Evangelio según San Lucas 3,10-18.
El les respondía: “El que tenga dos túnicas, dé una al que no tiene; y el que tenga qué comer, haga otro tanto”.
Algunos publicanos vinieron también a hacerse bautizar y le preguntaron: “Maestro, ¿qué debemos hacer?”.
El les respondió: “No exijan más de lo estipulado”.
A su vez, unos soldados le preguntaron: “Y nosotros, ¿qué debemos hacer?”. Juan les respondió: “No extorsionen a nadie, no hagan falsas denuncias y conténtense con su sueldo”.
Como el pueblo estaba a la expectativa y todos se preguntaban si Juan no sería el Mesías,
él tomó la palabra y les dijo: “Yo los bautizo con agua, pero viene uno que es más poderoso que yo, y yo ni siquiera soy digno de desatar la correa de sus sandalias; él los bautizará en el Espíritu Santo y en el fuego.

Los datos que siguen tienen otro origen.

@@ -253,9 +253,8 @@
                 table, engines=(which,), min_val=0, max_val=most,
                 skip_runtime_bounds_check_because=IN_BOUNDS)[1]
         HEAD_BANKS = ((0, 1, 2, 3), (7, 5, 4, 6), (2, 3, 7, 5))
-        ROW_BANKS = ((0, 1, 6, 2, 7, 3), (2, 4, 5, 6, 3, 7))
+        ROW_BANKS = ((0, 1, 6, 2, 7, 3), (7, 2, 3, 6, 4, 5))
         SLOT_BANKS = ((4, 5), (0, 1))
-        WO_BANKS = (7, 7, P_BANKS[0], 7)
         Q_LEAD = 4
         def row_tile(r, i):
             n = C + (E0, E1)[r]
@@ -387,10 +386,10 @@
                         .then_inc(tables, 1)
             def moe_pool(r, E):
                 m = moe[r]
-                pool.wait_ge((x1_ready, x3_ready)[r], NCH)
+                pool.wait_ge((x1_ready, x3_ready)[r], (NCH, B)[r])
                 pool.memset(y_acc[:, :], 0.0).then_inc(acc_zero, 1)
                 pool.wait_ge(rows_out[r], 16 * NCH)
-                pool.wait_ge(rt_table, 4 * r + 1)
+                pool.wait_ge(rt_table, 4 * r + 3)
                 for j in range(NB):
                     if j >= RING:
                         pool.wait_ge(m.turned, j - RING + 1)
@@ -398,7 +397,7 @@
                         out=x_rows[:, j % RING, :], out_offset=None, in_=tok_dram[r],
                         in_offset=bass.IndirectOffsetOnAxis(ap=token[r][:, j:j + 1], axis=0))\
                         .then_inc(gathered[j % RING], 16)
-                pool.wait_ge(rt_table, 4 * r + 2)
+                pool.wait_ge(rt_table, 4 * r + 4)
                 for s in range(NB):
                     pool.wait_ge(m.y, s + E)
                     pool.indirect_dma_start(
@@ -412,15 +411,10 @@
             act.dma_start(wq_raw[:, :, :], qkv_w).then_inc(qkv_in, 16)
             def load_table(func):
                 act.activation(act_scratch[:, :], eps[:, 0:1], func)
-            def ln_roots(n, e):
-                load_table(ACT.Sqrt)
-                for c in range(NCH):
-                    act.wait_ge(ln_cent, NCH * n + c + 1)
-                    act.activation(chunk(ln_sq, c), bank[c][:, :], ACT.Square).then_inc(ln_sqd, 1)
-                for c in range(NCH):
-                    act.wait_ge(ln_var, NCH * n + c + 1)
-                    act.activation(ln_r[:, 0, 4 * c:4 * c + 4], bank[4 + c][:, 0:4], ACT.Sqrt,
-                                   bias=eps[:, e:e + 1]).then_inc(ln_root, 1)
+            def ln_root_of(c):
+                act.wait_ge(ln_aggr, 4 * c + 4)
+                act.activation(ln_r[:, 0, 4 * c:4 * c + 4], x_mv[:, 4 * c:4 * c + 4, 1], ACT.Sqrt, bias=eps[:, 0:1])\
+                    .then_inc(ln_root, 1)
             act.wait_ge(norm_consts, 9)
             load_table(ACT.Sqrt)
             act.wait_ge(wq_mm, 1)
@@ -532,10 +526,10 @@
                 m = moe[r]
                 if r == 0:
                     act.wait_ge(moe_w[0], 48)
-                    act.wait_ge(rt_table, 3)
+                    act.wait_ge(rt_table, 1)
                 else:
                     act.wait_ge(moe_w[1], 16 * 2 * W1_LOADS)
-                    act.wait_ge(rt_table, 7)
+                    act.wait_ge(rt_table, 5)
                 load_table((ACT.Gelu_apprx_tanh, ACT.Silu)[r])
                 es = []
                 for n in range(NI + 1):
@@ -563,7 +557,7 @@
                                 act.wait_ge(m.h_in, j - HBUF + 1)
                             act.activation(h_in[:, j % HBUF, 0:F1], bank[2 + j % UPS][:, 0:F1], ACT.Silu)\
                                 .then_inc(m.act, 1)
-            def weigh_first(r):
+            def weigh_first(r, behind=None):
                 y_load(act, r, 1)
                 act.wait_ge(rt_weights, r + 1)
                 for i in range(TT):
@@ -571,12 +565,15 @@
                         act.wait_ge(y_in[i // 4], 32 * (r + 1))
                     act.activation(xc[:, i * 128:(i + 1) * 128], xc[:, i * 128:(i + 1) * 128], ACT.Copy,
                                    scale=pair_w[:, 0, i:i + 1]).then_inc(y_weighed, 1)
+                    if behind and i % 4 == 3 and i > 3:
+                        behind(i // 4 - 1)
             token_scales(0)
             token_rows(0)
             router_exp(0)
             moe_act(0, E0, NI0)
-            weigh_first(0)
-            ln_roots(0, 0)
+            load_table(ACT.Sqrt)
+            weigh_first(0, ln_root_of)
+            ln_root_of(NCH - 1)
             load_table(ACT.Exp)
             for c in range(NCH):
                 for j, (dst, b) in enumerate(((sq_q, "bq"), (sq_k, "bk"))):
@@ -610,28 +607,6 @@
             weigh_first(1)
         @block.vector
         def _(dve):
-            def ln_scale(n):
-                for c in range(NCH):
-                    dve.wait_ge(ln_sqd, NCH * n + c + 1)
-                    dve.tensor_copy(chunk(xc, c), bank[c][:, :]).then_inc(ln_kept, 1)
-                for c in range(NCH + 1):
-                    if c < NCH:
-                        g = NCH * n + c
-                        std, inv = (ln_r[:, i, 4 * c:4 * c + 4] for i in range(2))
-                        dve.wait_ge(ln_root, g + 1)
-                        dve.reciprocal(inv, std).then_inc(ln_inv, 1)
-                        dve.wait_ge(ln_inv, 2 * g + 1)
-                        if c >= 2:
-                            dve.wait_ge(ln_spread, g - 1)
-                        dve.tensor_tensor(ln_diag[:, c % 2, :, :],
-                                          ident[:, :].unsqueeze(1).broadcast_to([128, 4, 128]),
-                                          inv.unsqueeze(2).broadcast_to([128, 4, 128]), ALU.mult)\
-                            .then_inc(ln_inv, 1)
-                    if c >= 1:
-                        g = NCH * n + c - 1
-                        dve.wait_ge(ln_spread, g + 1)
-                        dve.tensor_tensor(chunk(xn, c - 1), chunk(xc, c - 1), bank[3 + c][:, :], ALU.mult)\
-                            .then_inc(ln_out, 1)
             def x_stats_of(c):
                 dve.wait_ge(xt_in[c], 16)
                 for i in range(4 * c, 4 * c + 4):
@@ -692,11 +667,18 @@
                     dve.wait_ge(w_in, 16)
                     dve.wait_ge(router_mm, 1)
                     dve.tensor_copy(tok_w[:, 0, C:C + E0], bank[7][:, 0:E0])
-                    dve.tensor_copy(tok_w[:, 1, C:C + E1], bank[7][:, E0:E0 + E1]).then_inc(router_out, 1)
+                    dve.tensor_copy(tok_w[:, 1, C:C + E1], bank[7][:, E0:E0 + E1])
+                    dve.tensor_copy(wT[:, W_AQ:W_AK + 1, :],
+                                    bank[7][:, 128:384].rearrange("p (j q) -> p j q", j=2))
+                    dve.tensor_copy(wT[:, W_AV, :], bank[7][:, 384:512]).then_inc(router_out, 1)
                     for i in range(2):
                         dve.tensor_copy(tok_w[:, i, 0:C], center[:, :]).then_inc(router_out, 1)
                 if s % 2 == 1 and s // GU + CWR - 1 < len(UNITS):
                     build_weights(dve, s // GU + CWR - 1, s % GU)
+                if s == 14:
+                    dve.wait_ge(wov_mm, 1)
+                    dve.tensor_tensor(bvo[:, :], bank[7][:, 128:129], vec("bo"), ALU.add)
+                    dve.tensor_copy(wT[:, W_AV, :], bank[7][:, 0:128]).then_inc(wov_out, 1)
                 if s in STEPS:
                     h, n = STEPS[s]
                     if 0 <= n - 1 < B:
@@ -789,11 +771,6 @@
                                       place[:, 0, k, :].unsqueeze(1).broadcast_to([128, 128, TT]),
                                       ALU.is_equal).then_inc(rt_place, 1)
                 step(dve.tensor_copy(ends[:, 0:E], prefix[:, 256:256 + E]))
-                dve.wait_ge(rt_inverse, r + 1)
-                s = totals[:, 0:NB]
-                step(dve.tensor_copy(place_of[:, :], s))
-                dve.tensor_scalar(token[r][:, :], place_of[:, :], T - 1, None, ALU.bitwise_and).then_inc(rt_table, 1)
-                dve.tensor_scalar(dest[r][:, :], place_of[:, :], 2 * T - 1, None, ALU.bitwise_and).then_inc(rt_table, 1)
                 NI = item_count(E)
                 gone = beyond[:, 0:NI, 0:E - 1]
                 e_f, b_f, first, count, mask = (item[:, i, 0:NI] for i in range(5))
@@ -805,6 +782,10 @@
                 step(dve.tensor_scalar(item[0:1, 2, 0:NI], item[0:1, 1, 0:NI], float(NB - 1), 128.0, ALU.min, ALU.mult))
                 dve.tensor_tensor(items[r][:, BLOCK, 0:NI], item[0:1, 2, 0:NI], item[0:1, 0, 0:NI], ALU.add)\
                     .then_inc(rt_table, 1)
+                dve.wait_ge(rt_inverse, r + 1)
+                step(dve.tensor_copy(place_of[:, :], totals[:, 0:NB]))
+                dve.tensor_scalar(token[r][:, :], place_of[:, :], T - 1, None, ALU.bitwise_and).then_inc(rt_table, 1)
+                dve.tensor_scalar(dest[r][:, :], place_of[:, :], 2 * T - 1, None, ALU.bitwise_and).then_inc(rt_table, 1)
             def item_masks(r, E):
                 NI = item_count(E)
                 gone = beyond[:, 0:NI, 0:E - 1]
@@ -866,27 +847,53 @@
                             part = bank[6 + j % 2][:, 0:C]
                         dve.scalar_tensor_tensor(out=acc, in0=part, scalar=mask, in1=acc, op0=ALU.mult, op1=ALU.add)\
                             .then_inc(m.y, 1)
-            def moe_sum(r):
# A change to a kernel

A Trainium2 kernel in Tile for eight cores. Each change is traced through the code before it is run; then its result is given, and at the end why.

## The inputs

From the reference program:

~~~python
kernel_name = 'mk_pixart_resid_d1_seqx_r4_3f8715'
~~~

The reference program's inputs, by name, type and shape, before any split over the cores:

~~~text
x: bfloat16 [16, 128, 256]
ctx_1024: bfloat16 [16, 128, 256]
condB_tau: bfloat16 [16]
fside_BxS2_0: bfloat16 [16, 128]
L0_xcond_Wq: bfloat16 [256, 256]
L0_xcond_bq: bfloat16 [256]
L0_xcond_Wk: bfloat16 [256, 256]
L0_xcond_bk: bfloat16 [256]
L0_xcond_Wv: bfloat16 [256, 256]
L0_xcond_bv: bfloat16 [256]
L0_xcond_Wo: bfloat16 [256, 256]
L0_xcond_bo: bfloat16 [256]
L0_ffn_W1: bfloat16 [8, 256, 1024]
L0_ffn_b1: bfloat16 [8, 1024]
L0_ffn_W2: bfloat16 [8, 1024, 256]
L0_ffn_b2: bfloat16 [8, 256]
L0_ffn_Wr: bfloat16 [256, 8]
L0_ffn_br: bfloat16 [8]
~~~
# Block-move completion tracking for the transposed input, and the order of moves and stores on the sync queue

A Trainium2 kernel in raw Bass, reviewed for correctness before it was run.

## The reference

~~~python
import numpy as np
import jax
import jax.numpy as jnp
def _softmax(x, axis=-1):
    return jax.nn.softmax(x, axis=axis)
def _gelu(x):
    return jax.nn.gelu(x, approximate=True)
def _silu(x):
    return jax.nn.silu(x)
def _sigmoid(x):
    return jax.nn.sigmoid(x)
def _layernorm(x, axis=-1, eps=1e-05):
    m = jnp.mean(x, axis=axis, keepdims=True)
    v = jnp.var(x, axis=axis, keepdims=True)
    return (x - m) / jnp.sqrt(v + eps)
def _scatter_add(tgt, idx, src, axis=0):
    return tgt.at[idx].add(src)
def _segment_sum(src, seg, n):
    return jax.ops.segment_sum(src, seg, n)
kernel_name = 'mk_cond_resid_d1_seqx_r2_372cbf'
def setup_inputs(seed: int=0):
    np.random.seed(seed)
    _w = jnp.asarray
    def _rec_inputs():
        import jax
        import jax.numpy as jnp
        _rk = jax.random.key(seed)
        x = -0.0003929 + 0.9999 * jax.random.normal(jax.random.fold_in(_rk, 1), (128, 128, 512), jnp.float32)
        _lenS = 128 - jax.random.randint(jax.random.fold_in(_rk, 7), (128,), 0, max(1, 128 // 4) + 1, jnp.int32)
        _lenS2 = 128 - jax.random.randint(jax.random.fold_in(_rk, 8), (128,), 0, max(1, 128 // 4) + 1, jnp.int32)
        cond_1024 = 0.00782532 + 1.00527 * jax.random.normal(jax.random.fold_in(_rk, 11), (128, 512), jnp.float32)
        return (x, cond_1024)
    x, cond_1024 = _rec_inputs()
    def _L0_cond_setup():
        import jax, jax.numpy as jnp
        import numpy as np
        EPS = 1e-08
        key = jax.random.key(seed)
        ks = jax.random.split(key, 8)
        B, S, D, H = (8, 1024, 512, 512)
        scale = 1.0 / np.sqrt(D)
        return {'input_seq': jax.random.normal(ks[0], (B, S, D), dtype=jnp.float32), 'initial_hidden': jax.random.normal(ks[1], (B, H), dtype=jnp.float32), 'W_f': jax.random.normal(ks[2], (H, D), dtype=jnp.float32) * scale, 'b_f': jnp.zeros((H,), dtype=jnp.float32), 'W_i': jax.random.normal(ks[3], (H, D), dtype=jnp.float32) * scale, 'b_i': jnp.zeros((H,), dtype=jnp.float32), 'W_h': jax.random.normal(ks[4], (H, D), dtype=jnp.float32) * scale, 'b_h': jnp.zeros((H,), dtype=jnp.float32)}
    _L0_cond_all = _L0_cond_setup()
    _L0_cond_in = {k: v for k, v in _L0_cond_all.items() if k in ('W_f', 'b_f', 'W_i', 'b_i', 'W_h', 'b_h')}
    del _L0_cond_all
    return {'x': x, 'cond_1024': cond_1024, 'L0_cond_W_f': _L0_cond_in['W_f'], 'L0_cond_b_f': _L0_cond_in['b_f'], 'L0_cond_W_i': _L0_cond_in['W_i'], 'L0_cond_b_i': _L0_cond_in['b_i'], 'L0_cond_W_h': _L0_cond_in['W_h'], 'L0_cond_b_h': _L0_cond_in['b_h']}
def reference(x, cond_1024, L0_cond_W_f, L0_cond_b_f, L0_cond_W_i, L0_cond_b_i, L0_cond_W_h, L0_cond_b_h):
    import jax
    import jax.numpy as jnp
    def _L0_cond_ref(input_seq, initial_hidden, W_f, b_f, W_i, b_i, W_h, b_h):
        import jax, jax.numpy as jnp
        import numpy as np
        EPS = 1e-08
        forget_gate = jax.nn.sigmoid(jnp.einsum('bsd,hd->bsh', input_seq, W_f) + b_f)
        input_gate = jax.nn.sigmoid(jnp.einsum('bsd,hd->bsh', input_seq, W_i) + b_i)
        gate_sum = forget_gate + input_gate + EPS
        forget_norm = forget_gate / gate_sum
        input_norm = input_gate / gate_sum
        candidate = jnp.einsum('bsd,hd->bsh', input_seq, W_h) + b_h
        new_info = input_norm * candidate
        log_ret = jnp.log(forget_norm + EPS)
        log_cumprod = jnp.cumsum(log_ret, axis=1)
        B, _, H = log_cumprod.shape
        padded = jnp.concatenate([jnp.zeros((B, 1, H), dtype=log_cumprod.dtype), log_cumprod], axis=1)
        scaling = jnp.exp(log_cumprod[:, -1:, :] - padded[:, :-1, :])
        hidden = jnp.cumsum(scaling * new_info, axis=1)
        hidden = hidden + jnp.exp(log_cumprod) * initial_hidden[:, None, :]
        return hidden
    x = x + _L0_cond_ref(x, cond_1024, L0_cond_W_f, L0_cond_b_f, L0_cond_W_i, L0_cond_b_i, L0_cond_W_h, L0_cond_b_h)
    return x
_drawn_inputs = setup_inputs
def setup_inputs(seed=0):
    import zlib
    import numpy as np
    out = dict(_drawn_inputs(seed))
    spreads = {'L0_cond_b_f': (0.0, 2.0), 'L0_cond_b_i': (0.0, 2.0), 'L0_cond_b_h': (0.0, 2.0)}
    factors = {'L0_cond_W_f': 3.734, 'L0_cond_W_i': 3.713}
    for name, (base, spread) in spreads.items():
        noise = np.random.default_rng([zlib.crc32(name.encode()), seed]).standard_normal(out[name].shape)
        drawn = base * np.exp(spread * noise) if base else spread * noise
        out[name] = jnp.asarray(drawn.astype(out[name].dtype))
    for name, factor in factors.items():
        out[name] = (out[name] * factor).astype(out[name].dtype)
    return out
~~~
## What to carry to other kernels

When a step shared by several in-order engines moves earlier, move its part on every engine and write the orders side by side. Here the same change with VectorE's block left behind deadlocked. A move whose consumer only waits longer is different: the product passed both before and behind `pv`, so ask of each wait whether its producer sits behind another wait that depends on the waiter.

Tiene en su mano la horquilla para limpiar su era y recoger el trigo en su granero. Pero consumirá la paja en el fuego inextinguible”.
Y por medio de muchas otras exhortaciones, anunciaba al pueblo la Buena Noticia.
Comentario
El evangelio de Lucas nos presenta después de los acontecimientos de la infancia de Jesús, la misión de Juan el Bautista. Este hombre de Dios, considerado el último de los profetas, punto de conexión entre el Antiguo y el Nuevo Testamento, recorría la región del Jordán predicando y bautizando.
Tal era su sabiduría que las muchedumbres se acercaban a él para preguntarle qué tenían que hacer, qué vida tenían que llevar para convertirse de verdad. En efecto los que se acercaban a Juan sabían que el bautismo no era sólo un símbolo sino la señal del principio de una vida nueva. En la historia de la salvación el agua siempre marca un cambio, como en el diluvio universal que limpia el mundo de todos los pecados, o el paso del Mar Rojo que abre un camino de libertad al pueblo de Israel.
Juan tiene una palabra para toda categoría de personas: publicanos, soldados y gente común. A cada uno enseña un camino de conversión que lleva a pensar en los demás, a servir a la sociedad, a practicar la justicia, a huir de la murmuración.
El Adviento es para todos los cristianos un camino de conversión que se manifiesta en actos de penitencia y oración pero requiere un cambio de vida. Y nosotros también le podemos preguntar al Señor qué es lo que quiere de cada uno: “¿Qué tenemos que hacer?”. No es indiferente nuestra conducta, como explica el Bautista en la conclusión del pasaje que hemos leído: el Señor “tiene el bieldo en su mano, para limpiar su era y recoger el trigo en su granero, y quemará la paja con un fuego que no se apaga”. Antes de que empiece la misión pública del Mesías, el Precursor nos recuerda la seriedad del pecado en nuestra vida, la seriedad del juicio, y nos invita a la conversión.
El “pueblo estaba expectante”, nos dice el evangelio. Nos encontramos en un tiempo de espera, como es el Adviento y toda la vida sobre la tierra. Estamos esperando al Salvador, estamos esperando el comienzo del Reino de Dios y la venida definitiva de Jesús. Pero la espera no puede ser algo pasivo, sino una actitud dinámica que requiere una continua y nueva conversión.
Esta es la invitación de la Iglesia en estos últimos días de espera: “¡permaneced así, queridísimos míos, firmes en el Señor! […] El Señor está cerca.” (Fil 4,1.5).